Transformers of various sizes, ratings, voltage ratios can seen being used in a power system
The parameters of the equivalent circuits of these machines vary over a large range
The comparison of the machines can be made simpler if all the parameters are normalized
If simple scaling of the parameters is done then one has to carry forward the scaling factors in the calculation
Expressing in percent basis is one example of scaling
However if the scaling is done on a logical basis one can have a simple representation of the parameters without the bother of the scaling factors
Also different units of measurement are in use in the different countries (FPS, CGS, MKS, etc.), which also undergo several revisions over the years
If the parameters can be freed from the units then the system becomes very simple
The ’per-unit’ system is developed keeping these aspects in mind
The parameters of the transformer are referred to some base values and thus get scaled
A common base value is adopted in view of the different ratings of the equipment
In case of individual equipments, its own nominal parameters are used as base values
Choose \(V_{base}\) and \(I_{base}\) as nominal voltage and current on the primary side of the transformer, and compute \(S_{base}\) and \(Z_{base}\)

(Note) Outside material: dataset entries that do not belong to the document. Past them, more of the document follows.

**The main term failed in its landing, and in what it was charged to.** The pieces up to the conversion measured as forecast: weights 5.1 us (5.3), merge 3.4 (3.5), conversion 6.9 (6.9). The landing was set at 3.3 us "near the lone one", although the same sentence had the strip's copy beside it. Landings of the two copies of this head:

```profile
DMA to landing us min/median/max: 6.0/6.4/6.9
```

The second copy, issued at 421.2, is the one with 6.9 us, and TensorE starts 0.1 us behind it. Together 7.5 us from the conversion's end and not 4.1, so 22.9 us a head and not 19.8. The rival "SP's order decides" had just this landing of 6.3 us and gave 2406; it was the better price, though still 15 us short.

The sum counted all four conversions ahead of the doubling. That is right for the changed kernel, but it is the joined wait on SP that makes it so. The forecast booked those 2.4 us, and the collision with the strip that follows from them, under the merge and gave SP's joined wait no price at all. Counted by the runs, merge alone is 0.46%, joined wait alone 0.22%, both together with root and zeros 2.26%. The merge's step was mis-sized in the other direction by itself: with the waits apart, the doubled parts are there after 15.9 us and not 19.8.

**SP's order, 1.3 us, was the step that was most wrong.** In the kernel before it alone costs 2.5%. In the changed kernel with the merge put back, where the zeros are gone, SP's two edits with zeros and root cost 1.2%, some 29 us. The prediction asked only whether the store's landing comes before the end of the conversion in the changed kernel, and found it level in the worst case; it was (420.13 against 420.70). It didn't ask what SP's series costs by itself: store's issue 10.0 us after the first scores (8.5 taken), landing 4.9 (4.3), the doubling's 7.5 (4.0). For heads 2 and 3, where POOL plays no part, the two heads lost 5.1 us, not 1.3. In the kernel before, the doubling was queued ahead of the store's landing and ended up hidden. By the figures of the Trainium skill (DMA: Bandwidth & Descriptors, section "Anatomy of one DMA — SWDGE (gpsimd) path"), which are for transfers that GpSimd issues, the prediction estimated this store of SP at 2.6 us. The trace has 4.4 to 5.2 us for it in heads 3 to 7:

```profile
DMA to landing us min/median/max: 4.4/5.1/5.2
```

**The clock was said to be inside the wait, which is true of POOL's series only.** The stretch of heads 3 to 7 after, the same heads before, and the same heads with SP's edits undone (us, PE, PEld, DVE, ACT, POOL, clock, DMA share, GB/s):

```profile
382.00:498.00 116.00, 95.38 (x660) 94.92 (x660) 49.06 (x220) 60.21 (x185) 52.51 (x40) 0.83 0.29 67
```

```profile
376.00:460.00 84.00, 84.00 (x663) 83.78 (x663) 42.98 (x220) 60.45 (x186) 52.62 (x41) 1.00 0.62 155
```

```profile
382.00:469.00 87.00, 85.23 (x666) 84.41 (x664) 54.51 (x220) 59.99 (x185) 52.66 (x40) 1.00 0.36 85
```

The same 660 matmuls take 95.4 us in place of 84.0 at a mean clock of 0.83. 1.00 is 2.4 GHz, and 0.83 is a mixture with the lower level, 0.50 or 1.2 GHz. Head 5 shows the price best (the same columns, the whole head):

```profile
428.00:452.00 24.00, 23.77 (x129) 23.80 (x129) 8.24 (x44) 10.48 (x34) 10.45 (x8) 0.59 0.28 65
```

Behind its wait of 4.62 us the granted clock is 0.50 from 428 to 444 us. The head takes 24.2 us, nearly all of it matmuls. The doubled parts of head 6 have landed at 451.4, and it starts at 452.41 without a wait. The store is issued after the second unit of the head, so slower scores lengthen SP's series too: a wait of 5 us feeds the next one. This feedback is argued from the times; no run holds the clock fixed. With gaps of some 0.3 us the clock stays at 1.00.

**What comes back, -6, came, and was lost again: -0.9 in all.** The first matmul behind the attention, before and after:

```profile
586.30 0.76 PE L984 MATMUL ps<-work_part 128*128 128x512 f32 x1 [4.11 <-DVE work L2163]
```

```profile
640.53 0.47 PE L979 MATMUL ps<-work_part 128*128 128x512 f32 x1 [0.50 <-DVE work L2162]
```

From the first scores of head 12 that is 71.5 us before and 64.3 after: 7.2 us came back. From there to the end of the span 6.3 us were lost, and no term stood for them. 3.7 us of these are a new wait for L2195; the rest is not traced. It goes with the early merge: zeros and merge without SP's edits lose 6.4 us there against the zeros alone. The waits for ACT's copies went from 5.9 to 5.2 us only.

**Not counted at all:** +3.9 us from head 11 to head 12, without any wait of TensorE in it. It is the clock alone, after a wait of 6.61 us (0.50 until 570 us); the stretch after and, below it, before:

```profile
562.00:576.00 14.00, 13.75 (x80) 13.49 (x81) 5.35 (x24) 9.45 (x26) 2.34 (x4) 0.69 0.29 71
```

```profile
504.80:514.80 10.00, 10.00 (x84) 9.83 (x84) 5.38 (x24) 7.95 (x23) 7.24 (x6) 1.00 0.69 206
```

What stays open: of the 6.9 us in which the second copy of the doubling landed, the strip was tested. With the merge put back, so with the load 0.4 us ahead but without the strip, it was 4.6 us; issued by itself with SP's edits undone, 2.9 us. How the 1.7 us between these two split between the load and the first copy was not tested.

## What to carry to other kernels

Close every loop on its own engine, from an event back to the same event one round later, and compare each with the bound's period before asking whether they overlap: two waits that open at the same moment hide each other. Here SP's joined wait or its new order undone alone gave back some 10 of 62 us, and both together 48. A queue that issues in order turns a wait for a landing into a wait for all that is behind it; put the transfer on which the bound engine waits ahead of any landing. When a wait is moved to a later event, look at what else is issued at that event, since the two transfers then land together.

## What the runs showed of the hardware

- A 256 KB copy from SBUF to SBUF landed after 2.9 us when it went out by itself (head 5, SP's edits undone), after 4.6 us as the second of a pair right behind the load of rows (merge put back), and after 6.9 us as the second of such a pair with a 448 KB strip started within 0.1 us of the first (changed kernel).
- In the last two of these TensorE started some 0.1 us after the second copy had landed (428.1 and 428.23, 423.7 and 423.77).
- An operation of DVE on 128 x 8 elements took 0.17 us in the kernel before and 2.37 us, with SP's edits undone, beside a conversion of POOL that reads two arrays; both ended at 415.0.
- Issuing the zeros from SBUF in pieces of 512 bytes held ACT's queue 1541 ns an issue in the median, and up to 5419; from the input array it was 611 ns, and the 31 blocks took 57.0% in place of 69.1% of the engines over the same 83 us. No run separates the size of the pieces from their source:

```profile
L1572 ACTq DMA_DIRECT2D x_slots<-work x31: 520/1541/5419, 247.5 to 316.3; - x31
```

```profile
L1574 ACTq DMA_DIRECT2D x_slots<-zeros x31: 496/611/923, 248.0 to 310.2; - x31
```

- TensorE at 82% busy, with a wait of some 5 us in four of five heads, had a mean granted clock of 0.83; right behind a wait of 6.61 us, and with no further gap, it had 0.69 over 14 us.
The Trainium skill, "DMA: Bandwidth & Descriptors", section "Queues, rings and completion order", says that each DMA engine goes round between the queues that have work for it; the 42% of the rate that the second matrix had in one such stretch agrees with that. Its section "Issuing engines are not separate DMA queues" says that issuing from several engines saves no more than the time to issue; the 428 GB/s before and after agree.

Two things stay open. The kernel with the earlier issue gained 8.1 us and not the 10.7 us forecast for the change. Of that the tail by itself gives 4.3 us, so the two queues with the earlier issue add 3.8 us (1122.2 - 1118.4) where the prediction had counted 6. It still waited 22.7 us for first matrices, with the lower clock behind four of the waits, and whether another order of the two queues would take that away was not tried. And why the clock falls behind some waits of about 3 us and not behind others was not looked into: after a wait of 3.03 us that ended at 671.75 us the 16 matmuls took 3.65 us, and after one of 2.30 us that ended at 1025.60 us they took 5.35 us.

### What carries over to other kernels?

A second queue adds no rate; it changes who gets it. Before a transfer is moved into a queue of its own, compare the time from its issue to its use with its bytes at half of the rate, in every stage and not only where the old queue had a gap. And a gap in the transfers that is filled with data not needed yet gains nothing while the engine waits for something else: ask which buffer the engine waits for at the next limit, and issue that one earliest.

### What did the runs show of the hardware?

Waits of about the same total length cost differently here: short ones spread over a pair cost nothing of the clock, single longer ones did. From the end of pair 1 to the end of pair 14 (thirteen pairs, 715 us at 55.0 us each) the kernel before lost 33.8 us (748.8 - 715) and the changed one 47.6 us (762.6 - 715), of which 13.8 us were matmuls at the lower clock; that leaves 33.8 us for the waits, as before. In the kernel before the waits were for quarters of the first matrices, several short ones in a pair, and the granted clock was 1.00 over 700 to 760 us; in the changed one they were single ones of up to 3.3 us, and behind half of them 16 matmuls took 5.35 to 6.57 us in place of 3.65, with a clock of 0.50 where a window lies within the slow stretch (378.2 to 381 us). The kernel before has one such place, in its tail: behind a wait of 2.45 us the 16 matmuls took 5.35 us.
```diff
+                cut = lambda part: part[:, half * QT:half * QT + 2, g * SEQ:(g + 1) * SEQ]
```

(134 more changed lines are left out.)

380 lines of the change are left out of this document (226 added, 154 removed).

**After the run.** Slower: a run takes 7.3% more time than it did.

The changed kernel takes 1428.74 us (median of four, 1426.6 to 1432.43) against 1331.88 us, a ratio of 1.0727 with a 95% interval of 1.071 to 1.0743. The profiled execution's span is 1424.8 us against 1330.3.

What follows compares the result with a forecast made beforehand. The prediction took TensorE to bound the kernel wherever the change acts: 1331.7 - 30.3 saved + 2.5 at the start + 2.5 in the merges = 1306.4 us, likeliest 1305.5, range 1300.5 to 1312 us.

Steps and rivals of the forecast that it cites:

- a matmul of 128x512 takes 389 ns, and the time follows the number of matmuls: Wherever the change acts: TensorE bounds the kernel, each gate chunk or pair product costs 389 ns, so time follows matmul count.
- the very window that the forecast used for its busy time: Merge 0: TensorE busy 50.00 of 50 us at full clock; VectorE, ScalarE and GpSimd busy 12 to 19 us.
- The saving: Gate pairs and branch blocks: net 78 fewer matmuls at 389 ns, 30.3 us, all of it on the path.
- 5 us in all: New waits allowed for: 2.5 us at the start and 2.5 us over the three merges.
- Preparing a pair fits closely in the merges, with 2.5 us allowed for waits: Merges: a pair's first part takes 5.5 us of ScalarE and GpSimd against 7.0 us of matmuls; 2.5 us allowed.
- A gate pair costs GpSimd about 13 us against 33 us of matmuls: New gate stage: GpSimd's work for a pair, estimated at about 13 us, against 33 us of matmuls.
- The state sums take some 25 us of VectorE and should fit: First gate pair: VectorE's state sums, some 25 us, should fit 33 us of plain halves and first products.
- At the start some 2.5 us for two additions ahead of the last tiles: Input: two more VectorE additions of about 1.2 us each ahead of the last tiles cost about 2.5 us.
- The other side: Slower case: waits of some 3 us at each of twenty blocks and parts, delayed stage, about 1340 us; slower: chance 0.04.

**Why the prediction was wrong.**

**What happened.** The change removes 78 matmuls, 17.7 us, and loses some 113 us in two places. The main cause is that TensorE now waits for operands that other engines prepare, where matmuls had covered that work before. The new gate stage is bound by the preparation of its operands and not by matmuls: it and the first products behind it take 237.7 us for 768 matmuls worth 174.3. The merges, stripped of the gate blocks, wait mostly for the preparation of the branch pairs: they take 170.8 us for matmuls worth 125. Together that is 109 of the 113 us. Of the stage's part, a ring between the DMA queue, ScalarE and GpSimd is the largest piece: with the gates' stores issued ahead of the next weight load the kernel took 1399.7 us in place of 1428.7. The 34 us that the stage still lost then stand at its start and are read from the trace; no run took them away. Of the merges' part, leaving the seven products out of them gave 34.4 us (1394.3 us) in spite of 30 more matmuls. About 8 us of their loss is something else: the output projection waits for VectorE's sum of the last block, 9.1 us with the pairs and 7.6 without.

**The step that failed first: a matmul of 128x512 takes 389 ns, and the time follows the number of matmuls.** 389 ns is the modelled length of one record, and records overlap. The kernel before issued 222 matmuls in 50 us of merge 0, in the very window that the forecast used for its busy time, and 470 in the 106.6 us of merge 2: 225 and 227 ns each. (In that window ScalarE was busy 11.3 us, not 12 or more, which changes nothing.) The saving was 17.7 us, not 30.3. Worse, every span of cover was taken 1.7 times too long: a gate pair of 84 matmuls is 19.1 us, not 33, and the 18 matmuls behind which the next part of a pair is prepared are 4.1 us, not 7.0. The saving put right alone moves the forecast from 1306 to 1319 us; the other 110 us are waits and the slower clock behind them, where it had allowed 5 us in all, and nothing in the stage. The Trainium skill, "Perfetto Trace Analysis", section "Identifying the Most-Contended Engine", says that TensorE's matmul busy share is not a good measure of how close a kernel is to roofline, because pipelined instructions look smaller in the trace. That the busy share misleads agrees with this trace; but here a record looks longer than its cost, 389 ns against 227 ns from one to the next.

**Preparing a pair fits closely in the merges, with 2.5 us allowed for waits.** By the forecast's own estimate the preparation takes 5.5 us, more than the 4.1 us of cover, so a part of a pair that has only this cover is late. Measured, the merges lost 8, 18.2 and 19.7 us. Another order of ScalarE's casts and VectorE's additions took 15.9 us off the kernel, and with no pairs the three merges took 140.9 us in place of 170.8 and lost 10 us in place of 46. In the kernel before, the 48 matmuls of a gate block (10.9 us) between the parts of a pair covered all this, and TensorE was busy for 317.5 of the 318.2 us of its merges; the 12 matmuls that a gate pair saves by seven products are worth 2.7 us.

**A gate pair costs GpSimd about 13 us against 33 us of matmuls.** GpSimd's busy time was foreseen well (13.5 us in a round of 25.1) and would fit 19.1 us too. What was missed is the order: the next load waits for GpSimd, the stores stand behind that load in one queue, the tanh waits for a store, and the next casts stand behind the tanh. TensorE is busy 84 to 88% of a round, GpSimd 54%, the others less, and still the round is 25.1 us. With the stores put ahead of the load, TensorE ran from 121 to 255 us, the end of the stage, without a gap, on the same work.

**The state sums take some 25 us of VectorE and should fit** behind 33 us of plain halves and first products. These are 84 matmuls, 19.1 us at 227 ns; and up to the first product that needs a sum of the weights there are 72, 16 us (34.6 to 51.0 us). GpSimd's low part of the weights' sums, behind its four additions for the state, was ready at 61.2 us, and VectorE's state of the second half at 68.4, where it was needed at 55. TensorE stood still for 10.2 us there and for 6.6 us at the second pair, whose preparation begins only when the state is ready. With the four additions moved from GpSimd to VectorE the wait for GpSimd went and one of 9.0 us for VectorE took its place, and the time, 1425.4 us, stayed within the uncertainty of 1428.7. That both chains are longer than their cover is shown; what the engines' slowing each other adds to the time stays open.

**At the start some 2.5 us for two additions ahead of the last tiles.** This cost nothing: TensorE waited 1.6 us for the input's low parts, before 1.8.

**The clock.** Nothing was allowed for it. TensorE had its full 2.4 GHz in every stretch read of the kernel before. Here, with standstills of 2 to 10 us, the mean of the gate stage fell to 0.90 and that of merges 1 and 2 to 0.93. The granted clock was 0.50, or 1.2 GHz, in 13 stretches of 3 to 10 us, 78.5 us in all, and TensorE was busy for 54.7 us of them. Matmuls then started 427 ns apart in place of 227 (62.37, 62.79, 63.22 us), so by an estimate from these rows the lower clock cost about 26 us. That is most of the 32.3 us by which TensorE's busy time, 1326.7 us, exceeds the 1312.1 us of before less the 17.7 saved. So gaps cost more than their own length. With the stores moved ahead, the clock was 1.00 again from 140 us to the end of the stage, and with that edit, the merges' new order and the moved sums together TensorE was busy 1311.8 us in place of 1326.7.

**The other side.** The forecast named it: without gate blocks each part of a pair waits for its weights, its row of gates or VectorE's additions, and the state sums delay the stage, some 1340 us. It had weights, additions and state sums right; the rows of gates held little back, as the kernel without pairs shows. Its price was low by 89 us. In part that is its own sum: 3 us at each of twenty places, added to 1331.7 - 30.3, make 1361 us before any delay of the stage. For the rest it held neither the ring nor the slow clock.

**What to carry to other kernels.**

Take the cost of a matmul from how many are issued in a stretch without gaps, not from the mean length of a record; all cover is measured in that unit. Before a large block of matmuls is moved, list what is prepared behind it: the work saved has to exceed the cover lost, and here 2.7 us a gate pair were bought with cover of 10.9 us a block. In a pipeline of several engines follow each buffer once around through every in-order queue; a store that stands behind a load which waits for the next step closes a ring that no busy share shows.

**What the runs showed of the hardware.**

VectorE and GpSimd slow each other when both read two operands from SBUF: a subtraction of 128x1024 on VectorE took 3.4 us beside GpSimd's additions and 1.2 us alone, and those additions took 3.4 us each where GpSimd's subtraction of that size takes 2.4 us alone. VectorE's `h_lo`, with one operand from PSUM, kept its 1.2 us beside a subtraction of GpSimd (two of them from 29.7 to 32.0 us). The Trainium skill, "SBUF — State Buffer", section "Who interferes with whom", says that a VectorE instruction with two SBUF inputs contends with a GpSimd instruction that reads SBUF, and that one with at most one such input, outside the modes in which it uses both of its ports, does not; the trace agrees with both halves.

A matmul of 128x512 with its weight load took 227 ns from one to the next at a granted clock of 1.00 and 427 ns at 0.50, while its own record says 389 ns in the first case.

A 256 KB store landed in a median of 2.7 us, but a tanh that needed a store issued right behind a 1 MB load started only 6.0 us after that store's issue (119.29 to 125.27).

\[\begin{aligned} P_{base},Q_{base},S_{base} & =V_{base}*I_{base}\\ R_{base},X_{base},Z_{base} & =\dfrac{V_{base}}{I_{base}}\\ G_{base},B_{base},Y_{base} & =\dfrac{I_{base}}{V_{base}} \end{aligned}\]
Normally \(S_{base}\) and \(V_{base}\) are known from name plate details. Other base values can be derived from them \[\begin{aligned} V_{p.u} & =\dfrac{V(volt)}{V_{base}(volt)}\\ I_{p.u} & =\dfrac{I\left(Amps\right)}{I_{base}\left(Amps\right)}=\dfrac{I}{\left(\dfrac{S_{base}}{V_{base}}\right)}\\ Z_{p.u} & =\dfrac{Z\left(ohm\right)}{Z_{base}\left(ohm\right)}=Z(ohm)*\dfrac{I_{base}}{V_{base}}=Z(ohm)*\dfrac{S_{base}}{V_{base}^{2}} \end{aligned}\]
Many times, when more transformers are involved in a circuit one is required to choose a common base value for all of them
Parameters of all the machines are expressed on this common base
The conversion of the base values naturally lead to change in the per unit values of their parameters
An impedance \(Z_{p.u.,old}\) on the old base of \(S_{base,old}\) and \(V_{base,old}\) shall get modified on new base \(S_{base,new}\), \(V_{base,new}\) as
\[Z_{p.u.,new}=Z_{p.u.,old}*\dfrac{V_{base,old}^{2}}{S_{base,old}}*\dfrac{S_{base,new}}{V_{base,new}^{2}}\]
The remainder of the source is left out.